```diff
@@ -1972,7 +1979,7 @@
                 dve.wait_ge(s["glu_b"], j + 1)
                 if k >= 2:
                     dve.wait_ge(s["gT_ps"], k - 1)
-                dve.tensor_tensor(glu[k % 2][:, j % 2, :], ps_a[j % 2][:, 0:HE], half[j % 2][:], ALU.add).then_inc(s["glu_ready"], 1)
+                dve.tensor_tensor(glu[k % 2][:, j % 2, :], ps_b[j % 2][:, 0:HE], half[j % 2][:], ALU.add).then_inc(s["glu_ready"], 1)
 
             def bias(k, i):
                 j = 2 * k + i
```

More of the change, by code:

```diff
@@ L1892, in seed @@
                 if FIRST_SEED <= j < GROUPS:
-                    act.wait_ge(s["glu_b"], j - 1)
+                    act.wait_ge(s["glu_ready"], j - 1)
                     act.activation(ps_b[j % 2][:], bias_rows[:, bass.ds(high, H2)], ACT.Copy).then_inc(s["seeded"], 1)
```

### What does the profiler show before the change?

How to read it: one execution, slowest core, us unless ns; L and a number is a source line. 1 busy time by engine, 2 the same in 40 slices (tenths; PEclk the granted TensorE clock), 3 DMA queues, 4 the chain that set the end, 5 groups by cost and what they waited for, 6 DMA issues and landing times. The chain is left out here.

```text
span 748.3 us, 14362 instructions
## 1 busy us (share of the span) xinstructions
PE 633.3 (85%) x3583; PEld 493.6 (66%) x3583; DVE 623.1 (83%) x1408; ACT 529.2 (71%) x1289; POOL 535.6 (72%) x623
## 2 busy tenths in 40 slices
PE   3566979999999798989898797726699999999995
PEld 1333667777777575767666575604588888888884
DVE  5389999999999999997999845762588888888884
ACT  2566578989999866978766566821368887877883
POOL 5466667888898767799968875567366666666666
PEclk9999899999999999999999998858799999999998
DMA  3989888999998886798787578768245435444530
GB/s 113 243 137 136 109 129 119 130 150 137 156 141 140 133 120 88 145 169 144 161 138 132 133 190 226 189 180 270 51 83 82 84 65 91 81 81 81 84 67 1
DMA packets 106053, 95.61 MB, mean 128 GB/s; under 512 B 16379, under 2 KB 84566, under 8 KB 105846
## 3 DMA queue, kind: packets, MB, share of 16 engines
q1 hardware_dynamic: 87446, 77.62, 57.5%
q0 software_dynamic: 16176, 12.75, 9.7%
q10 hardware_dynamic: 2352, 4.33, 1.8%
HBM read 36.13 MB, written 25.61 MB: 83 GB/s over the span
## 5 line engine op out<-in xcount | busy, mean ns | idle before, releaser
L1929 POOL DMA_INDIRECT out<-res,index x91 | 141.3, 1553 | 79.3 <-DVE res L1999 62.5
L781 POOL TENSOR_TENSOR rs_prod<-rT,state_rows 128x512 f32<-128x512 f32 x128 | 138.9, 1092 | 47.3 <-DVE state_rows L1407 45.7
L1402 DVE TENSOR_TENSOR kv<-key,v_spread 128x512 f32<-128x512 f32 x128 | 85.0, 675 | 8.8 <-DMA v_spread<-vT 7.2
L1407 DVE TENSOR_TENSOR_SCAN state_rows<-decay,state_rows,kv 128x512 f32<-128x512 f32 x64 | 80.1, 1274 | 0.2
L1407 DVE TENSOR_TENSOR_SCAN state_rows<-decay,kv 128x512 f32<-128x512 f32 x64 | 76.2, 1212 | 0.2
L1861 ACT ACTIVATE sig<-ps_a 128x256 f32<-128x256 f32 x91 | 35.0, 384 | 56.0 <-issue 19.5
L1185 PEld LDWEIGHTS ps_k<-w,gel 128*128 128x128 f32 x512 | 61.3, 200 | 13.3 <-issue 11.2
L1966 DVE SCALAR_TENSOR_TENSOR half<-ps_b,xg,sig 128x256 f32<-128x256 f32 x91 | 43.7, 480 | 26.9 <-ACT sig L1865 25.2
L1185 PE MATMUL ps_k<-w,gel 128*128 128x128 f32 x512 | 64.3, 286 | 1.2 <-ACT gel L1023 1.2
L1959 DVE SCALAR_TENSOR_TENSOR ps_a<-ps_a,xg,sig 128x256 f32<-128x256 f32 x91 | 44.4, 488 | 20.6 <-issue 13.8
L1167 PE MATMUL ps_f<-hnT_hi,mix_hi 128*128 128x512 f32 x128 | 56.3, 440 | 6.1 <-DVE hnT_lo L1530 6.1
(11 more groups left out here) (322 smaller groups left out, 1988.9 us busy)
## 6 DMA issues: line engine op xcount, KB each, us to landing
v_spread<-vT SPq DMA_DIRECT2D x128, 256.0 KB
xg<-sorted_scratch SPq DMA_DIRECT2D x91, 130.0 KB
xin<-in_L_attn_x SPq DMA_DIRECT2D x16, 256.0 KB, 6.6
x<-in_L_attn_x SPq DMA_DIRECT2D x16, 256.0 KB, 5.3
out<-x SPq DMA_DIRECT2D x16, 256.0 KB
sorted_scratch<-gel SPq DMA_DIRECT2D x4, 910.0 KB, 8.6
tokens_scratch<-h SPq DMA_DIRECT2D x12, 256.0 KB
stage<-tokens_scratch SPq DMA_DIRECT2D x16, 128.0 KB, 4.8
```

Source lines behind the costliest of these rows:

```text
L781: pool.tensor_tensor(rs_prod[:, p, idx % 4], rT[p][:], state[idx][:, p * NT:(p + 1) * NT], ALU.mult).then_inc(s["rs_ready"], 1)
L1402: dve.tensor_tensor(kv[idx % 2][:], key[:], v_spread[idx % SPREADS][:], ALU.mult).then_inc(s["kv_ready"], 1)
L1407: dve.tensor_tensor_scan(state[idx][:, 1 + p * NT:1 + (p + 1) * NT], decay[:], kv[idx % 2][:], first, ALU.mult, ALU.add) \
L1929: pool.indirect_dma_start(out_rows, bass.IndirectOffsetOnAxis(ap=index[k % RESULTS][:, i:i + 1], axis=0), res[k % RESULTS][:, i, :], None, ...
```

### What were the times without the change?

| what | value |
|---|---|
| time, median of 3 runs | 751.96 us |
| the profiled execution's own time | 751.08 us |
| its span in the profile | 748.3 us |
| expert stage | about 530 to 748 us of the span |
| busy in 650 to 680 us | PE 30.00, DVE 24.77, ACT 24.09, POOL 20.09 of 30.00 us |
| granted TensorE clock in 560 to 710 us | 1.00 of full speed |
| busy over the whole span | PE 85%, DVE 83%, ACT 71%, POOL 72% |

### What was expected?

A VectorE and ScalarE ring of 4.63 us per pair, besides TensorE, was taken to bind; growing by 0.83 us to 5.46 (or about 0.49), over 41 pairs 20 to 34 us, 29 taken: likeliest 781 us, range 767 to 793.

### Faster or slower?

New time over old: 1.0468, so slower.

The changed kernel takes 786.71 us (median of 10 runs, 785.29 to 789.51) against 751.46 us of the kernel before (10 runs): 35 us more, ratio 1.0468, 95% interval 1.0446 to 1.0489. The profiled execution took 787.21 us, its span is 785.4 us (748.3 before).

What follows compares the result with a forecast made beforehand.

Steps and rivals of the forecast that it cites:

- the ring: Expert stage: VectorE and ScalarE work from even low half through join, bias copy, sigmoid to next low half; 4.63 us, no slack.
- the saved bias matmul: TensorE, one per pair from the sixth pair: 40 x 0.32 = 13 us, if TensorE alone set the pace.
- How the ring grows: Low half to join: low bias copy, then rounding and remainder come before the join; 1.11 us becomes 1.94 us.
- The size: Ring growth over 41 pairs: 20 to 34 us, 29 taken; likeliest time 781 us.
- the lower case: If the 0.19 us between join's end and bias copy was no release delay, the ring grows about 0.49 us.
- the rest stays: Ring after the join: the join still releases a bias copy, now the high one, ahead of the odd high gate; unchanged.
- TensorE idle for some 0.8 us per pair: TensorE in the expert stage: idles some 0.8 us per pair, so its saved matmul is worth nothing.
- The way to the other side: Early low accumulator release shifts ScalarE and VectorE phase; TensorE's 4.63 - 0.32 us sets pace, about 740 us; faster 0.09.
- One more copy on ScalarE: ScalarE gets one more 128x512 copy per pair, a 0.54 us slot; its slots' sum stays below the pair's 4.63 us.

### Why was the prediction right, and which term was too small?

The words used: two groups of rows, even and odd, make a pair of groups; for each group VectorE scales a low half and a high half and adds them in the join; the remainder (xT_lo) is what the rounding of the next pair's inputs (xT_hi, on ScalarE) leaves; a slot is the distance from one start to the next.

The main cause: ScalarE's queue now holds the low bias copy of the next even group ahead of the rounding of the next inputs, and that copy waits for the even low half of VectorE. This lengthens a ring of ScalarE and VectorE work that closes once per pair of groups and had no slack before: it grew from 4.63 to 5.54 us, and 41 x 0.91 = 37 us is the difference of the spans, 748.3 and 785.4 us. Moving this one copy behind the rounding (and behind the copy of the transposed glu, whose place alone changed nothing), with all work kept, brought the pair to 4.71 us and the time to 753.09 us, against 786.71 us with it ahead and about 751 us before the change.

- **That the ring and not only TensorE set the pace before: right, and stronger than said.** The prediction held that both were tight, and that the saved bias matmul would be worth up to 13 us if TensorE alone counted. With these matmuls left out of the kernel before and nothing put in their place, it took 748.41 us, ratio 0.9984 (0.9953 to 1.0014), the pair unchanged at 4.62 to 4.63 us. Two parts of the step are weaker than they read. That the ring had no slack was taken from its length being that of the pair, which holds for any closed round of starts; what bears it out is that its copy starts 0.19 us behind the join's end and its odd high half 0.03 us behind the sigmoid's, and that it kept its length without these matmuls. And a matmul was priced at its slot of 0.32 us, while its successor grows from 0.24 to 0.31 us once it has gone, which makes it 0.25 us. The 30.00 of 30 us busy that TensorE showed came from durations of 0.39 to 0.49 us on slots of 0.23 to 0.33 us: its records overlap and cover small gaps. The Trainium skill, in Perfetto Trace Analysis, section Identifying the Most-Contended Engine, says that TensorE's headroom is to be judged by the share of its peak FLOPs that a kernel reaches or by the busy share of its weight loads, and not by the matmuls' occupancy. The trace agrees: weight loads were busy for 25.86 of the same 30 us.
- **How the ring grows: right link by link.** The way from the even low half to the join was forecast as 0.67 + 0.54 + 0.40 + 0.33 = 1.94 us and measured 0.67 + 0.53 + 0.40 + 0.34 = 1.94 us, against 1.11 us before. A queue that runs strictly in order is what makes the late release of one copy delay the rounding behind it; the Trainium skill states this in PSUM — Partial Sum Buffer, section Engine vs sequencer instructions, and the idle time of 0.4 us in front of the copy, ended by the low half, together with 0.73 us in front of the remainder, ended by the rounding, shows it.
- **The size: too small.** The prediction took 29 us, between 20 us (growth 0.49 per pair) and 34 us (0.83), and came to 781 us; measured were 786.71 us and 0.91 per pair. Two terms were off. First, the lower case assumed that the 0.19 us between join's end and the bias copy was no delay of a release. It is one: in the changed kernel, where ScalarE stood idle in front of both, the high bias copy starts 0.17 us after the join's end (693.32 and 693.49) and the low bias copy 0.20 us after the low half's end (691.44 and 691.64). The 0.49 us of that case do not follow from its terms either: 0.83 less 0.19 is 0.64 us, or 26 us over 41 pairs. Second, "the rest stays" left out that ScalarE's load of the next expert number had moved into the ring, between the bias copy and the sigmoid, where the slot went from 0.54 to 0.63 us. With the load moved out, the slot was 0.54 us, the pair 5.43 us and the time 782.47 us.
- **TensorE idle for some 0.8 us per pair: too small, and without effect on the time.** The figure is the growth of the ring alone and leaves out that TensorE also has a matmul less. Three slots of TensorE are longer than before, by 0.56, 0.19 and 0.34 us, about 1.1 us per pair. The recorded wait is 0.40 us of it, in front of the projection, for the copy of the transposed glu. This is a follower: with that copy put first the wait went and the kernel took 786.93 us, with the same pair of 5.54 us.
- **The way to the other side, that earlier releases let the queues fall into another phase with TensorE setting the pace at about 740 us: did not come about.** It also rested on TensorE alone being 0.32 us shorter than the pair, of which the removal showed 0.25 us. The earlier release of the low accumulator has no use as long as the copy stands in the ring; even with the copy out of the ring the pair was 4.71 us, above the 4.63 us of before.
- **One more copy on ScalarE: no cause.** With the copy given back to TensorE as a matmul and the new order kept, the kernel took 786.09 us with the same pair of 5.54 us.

- - - -

TASK DIRECTIONS: Lines in the data that include the word "profiled" should all be copied.

RESPONSE AREA:
| the profiled execution's own time | 751.08 us |
The changed kernel takes 786.71 us (median of 10 runs, 785.29 to 789.51) against 751.46 us of the kernel before (10 runs): 35 us more, ratio 1.0468, 95% interval 1.0446 to 1.0489. The profiled execution took 787.21 us, its span is 785.4 us (748.3 before).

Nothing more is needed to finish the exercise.